* **Instructions to follow**
Which lines in the data below contain the string "return"? Show each one.

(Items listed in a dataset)
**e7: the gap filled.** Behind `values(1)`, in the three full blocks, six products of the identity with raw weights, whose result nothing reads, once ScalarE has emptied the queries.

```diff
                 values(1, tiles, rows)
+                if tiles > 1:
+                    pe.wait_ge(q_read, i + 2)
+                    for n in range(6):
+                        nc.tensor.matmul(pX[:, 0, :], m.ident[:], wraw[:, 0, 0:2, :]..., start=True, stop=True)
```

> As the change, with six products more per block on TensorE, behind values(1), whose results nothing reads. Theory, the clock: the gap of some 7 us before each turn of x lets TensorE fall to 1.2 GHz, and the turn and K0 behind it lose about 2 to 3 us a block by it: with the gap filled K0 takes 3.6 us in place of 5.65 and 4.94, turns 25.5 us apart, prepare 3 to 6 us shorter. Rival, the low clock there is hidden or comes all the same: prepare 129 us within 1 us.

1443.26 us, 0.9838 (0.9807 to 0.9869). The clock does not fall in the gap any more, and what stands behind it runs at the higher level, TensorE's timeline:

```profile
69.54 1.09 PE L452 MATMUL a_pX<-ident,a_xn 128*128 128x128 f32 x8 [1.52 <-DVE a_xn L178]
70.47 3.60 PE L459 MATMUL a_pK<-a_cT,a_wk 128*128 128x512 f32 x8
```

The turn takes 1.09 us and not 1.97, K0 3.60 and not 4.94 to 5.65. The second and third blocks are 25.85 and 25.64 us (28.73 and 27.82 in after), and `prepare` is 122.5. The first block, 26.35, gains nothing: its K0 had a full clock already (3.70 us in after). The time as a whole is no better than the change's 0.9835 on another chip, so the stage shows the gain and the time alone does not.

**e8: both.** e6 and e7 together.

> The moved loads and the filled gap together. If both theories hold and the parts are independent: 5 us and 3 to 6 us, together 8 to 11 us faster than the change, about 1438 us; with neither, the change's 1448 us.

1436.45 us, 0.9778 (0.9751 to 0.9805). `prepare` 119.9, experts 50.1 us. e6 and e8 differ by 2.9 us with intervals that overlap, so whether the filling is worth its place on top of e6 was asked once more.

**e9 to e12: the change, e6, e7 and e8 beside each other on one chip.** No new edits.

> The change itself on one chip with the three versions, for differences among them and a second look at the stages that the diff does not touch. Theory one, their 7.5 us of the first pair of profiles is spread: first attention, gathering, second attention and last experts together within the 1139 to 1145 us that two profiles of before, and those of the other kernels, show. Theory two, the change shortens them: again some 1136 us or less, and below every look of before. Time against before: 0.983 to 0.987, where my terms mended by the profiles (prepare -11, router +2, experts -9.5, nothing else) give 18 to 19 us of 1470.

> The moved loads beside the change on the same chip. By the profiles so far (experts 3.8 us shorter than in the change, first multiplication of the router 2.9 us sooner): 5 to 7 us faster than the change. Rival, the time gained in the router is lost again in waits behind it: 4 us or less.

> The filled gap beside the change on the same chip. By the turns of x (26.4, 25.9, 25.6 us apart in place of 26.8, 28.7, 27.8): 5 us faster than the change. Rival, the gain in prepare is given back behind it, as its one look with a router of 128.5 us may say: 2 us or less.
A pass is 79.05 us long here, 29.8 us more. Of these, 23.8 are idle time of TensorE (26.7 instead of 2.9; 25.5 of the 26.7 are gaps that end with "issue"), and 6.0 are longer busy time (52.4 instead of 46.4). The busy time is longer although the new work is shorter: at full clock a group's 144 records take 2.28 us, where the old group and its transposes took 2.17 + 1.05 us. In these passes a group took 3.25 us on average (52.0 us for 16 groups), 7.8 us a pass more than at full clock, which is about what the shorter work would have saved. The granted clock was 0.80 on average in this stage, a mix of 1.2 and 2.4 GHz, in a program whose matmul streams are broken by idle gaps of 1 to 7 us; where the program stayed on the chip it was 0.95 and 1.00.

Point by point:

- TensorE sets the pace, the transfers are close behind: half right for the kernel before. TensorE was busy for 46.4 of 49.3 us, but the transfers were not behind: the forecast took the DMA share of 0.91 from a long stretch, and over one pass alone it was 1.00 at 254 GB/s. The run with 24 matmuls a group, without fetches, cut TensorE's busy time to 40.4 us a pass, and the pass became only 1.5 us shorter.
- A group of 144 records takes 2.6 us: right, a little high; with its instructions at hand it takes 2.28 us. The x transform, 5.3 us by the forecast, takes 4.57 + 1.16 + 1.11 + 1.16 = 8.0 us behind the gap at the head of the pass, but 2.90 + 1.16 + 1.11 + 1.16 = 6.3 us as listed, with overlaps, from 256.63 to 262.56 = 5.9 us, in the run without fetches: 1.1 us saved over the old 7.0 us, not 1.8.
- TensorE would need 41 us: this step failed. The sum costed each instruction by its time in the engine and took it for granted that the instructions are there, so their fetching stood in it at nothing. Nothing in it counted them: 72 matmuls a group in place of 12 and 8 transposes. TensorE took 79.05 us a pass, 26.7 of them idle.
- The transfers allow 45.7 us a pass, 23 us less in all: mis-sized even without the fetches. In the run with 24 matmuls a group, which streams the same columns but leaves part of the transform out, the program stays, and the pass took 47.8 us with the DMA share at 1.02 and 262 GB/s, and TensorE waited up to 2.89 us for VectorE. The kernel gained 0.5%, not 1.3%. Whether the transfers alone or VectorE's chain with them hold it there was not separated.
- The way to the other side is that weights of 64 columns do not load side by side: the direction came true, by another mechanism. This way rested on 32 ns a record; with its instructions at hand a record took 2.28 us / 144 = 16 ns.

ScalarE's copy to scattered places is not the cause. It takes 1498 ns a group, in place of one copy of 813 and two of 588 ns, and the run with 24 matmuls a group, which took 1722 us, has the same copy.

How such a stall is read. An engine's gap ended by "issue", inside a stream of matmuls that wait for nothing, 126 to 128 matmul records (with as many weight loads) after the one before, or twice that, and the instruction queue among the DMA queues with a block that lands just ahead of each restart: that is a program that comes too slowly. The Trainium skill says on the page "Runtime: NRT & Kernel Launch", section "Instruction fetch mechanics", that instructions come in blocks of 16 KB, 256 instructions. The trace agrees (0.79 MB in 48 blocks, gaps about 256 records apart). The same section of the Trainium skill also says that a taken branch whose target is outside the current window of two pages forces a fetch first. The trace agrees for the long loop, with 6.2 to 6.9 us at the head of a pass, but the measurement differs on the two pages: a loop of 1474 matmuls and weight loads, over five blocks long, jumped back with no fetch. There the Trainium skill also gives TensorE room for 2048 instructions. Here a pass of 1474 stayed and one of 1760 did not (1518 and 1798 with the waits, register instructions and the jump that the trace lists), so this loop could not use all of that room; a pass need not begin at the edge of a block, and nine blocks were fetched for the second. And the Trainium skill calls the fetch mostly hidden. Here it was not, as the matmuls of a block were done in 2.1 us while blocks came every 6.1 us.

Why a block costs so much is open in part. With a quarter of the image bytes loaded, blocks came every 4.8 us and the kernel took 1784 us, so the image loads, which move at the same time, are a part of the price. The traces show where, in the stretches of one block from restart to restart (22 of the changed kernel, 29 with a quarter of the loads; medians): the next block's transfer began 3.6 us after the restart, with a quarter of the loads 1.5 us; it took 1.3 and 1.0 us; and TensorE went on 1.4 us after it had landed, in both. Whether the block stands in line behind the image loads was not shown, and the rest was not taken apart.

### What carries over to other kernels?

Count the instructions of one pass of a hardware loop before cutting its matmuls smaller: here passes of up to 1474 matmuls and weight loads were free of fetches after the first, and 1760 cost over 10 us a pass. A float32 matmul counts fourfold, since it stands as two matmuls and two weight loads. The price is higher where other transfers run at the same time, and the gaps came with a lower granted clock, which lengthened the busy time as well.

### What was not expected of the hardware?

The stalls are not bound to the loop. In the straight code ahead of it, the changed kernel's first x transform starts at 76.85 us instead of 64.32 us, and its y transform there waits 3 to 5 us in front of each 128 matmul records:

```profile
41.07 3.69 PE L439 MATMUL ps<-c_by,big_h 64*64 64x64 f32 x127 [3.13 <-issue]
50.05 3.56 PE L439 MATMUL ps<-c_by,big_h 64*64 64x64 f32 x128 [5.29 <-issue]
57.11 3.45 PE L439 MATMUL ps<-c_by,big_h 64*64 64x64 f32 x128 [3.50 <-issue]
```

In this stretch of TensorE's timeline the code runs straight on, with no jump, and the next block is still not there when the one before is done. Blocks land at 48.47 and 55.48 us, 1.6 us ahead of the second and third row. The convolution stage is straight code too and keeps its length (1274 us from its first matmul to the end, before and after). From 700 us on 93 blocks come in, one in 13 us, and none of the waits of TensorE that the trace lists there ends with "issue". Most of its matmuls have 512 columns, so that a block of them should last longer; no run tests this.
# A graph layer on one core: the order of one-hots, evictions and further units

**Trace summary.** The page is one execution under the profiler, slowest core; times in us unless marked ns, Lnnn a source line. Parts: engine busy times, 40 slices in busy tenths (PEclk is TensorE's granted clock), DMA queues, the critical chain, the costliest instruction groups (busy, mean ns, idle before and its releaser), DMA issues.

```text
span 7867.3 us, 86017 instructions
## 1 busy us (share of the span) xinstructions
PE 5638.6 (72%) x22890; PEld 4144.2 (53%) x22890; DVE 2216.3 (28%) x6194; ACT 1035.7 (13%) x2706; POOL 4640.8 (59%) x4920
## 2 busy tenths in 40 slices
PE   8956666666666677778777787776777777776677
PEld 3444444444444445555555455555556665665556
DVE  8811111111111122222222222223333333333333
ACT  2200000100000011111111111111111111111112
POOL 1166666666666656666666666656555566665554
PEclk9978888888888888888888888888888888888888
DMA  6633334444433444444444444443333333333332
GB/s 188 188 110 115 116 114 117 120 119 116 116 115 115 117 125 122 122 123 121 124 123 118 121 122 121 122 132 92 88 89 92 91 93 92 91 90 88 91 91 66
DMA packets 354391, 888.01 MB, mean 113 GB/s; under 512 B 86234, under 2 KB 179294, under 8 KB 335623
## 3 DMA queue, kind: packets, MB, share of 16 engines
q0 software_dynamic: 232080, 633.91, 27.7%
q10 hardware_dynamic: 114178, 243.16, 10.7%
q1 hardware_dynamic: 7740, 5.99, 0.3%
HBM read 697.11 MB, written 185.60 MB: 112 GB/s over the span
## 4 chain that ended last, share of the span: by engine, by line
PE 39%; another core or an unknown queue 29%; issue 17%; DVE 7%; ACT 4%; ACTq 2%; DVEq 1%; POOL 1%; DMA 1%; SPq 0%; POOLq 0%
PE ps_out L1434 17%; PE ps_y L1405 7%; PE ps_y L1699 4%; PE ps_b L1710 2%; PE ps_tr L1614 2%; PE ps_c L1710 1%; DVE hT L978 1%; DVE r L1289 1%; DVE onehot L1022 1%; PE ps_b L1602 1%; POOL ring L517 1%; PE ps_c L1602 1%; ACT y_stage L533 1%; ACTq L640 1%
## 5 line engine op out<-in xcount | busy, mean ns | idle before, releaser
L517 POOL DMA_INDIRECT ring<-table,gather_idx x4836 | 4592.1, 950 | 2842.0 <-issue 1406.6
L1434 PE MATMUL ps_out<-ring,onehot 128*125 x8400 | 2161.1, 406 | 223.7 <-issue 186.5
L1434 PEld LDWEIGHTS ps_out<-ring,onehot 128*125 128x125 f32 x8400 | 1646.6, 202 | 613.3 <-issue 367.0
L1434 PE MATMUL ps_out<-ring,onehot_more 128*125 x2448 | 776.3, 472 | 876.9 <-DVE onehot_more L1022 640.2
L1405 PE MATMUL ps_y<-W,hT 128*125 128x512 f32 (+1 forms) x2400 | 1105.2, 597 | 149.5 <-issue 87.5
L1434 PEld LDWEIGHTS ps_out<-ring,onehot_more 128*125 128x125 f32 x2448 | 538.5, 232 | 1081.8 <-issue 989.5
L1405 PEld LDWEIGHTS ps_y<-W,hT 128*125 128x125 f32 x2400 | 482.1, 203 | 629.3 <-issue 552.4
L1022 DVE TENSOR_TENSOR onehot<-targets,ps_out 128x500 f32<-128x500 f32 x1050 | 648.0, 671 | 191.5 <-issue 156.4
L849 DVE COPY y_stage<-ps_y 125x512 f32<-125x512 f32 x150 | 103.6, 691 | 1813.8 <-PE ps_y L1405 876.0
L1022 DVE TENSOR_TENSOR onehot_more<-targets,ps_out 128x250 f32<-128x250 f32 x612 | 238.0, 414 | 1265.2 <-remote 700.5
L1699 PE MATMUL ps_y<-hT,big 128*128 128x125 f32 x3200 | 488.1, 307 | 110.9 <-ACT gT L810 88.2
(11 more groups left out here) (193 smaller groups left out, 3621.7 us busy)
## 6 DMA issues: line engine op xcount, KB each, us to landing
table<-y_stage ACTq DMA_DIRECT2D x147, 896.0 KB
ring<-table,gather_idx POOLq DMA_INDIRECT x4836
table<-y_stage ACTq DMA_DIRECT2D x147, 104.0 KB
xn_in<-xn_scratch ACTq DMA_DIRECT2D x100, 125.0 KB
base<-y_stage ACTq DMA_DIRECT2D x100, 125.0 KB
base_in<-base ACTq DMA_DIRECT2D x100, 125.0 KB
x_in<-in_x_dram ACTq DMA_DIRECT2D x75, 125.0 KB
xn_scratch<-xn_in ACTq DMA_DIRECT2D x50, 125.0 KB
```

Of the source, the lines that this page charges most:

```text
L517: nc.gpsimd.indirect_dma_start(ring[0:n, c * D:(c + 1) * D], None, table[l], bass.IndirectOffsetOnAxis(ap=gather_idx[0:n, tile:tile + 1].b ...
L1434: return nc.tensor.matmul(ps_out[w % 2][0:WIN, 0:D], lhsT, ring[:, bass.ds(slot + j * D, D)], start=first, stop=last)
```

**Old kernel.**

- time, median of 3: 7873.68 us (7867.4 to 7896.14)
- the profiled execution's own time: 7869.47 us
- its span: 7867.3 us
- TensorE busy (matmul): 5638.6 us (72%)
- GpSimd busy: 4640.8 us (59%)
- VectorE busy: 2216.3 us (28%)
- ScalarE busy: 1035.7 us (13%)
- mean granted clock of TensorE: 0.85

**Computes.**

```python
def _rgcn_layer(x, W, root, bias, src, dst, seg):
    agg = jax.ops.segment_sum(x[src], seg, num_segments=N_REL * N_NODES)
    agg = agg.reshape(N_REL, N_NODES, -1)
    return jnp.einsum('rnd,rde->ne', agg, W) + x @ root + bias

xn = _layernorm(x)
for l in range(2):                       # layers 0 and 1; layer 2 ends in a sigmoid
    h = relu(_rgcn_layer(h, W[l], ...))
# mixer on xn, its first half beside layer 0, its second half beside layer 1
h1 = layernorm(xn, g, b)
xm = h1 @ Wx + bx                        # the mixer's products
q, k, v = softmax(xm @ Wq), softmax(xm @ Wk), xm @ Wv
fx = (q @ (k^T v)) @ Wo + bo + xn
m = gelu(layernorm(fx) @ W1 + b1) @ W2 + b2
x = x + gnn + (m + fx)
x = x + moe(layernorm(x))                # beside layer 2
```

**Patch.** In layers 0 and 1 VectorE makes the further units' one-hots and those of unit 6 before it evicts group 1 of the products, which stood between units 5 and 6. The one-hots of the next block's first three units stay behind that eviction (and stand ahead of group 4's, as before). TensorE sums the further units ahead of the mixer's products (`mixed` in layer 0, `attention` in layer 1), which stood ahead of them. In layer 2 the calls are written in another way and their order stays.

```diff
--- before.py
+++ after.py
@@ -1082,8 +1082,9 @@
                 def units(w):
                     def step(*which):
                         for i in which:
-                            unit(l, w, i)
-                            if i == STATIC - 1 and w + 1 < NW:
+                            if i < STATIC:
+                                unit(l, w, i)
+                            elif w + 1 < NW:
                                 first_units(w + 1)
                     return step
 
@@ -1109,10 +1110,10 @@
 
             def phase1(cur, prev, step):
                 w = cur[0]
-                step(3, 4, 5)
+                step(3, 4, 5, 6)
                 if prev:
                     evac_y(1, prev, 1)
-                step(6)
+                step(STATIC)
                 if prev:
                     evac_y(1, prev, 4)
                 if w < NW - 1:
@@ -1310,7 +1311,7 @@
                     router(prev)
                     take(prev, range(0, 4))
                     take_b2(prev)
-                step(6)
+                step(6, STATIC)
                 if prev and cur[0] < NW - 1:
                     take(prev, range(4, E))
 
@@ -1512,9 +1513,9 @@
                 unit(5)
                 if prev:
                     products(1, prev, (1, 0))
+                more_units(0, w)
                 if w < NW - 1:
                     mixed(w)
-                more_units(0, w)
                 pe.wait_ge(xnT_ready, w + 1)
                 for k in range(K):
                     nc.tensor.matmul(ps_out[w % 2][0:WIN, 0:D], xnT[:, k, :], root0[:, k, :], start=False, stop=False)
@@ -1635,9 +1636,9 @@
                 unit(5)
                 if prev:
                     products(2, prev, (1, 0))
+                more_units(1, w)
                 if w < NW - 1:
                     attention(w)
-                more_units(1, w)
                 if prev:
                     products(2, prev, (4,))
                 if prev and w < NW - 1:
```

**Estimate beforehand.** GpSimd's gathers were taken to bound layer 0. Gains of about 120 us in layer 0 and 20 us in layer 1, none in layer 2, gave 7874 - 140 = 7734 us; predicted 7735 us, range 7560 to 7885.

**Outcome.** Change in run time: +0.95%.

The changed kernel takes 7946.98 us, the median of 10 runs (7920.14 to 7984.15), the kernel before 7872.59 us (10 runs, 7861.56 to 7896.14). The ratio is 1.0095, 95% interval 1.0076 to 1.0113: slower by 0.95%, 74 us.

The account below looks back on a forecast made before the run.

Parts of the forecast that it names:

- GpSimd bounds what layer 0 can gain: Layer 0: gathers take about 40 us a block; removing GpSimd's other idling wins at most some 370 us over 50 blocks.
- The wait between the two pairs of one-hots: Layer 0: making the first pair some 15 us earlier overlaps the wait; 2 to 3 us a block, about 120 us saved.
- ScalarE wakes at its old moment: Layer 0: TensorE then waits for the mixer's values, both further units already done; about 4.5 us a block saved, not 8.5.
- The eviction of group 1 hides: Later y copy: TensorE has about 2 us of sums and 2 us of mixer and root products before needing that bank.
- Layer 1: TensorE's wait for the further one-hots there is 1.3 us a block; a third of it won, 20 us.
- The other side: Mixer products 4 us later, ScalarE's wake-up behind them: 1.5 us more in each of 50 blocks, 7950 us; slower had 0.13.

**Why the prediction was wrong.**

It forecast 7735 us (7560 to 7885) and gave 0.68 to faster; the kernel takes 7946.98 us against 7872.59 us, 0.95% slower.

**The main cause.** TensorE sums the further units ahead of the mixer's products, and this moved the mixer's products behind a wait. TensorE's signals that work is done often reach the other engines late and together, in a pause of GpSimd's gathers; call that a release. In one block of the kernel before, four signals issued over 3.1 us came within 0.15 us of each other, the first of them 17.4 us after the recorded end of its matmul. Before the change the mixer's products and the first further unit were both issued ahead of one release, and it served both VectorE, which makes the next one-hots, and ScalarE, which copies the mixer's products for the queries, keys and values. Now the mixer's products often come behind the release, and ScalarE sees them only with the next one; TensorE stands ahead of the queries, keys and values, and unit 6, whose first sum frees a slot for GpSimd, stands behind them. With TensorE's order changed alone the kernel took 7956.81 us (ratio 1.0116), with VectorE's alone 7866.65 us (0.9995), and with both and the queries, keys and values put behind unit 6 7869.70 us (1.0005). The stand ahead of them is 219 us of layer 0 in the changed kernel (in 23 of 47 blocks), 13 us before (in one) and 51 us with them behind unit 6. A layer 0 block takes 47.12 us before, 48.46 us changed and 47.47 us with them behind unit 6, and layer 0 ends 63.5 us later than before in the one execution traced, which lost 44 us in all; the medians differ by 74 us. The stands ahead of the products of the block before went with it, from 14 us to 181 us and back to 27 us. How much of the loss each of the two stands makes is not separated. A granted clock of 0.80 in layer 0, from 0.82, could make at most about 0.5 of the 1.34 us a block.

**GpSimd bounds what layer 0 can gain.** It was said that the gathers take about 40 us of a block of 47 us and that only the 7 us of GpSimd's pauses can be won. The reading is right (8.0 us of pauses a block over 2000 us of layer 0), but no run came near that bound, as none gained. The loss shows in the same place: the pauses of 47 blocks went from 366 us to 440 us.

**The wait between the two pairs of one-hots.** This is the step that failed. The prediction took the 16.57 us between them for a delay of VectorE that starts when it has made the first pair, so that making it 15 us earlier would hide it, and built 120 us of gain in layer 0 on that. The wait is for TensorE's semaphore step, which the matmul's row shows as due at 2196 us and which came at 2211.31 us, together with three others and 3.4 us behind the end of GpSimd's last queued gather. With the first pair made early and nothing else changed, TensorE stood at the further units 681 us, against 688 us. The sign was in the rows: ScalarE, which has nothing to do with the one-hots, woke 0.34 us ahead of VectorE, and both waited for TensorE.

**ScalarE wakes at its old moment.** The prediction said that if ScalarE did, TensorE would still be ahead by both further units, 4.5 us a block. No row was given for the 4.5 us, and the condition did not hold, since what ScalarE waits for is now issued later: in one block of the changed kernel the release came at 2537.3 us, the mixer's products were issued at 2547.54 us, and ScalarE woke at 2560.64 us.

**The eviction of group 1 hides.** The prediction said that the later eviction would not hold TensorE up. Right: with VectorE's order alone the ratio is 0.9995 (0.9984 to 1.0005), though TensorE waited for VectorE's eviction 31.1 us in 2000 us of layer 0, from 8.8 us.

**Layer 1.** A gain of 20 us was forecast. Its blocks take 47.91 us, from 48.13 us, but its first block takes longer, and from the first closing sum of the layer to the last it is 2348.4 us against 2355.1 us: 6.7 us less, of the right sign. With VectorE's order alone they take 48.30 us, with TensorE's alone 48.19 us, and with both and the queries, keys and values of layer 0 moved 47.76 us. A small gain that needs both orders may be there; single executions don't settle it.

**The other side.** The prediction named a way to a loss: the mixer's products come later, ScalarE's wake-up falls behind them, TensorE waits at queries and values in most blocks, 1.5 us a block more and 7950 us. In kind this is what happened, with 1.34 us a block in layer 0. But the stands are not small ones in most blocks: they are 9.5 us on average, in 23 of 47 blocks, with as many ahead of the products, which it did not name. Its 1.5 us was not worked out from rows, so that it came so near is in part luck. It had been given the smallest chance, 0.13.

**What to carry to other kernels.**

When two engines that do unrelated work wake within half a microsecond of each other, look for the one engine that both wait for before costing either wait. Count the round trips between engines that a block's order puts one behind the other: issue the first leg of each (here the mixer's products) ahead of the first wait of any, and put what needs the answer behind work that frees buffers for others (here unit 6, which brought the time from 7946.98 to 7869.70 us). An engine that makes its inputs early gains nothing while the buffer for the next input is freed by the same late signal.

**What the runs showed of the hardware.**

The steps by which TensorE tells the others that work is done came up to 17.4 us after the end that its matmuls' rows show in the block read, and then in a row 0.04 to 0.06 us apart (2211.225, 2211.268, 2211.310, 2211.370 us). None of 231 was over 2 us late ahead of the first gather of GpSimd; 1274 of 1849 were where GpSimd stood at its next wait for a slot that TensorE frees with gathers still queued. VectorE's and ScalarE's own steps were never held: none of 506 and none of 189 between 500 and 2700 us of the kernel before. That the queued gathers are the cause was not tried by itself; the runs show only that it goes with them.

* **Result of this exercise**
L1434: return nc.tensor.matmul(ps_out[w % 2][0:WIN, 0:D], lhsT, ring[:, bass.ds(slot + j * D, D)], start=first, stop=last)
    return jnp.einsum('rnd,rde->ne', agg, W) + x @ root + bias
                     return step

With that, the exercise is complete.